(Data entries)
○ ○ ○ ○ ○
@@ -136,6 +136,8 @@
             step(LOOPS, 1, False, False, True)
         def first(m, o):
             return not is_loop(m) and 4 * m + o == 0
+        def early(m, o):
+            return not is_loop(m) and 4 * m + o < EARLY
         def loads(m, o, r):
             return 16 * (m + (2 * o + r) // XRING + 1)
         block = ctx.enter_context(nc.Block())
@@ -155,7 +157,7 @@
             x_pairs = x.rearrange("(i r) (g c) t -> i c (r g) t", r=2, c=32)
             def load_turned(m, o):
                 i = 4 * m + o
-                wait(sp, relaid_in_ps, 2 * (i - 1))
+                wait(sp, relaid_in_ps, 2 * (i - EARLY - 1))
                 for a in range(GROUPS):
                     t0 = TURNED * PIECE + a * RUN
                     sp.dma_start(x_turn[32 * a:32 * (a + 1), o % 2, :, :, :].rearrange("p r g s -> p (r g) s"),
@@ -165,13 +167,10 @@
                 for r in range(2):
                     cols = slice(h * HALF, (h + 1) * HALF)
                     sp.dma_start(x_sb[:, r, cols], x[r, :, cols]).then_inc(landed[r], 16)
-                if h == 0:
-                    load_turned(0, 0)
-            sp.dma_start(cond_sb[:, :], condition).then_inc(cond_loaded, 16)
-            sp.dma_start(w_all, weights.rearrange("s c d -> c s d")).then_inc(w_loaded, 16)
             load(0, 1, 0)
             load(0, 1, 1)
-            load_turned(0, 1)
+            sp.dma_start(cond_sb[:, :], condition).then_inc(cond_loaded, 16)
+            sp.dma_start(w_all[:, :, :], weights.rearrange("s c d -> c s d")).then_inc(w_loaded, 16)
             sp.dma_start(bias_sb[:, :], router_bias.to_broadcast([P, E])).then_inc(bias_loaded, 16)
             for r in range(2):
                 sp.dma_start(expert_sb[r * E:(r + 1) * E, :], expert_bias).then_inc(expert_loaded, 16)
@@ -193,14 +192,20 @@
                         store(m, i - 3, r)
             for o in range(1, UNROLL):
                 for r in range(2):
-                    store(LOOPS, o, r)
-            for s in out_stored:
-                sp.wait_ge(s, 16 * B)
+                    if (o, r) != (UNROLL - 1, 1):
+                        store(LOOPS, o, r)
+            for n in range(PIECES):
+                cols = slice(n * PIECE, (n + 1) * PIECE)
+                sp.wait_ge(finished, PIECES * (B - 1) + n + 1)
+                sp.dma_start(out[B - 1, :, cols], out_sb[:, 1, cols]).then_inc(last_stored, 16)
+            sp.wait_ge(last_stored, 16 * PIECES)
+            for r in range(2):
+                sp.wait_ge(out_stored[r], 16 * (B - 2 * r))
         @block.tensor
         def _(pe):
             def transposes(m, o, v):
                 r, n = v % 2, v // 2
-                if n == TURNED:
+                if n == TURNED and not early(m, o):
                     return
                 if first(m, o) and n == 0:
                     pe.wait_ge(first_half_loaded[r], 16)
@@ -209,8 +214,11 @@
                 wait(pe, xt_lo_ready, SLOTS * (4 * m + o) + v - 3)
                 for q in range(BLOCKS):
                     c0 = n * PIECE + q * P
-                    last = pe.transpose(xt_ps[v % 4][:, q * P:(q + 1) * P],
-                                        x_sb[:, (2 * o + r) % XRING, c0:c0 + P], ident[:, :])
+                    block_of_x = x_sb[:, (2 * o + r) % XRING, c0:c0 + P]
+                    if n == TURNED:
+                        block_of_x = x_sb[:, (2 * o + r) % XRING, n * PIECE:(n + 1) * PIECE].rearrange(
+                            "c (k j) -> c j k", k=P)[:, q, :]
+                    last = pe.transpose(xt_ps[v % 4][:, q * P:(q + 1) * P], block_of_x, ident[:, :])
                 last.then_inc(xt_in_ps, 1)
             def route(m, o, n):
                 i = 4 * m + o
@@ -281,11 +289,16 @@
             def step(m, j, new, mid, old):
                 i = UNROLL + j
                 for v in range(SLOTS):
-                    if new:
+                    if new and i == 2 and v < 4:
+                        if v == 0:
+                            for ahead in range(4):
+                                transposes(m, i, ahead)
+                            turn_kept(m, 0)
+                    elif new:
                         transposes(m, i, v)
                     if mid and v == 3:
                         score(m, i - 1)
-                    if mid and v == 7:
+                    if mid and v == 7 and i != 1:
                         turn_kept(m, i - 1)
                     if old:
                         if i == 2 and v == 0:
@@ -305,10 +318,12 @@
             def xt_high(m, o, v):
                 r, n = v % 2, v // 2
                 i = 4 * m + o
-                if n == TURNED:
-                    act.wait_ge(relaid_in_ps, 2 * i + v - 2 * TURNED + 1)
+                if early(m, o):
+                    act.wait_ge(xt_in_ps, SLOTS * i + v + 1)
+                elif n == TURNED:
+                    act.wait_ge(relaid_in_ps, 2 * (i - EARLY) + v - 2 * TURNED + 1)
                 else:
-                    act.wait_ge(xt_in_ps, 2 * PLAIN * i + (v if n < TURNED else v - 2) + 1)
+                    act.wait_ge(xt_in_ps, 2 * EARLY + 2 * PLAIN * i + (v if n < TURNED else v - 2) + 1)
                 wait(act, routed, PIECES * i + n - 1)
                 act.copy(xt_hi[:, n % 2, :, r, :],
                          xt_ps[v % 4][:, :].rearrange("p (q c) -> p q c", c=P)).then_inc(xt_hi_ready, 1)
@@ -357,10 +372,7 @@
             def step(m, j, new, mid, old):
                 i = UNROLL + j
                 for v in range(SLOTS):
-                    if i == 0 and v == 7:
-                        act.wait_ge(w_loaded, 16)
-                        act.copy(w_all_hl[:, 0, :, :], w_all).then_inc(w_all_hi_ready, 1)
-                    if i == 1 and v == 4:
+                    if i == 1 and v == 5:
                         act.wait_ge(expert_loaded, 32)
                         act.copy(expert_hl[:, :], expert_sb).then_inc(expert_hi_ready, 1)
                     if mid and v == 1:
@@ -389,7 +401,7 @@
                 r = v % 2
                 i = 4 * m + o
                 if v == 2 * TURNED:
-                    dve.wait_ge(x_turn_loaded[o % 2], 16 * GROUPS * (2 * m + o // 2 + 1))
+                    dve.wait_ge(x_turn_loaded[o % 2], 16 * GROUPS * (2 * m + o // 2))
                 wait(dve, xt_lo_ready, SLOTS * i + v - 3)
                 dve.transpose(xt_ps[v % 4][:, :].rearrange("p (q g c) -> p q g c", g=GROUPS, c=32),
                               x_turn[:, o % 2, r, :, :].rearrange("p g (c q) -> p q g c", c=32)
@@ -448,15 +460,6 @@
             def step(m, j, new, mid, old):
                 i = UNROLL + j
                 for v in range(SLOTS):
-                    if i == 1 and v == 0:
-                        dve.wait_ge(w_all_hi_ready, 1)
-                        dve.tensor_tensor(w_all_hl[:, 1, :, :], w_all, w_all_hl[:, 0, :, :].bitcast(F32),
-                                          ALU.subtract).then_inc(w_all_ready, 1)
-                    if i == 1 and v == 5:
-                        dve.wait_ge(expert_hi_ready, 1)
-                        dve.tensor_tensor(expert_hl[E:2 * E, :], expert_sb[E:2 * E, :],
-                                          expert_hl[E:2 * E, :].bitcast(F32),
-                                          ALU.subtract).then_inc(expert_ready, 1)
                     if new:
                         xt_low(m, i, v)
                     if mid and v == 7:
○ ○ ○ ○ ○
§ WHAT THE TASK ASKS
Wherever a line of the data above contains "XRING", copy that line.

§ SOLUTION FOR THIS PROBLEM
             return 16 * (m + (2 * o + r) // XRING + 1)
-                                        x_sb[:, (2 * o + r) % XRING, c0:c0 + P], ident[:, :])
+                    block_of_x = x_sb[:, (2 * o + r) % XRING, c0:c0 + P]
+                        block_of_x = x_sb[:, (2 * o + r) % XRING, n * PIECE:(n + 1) * PIECE].rearrange(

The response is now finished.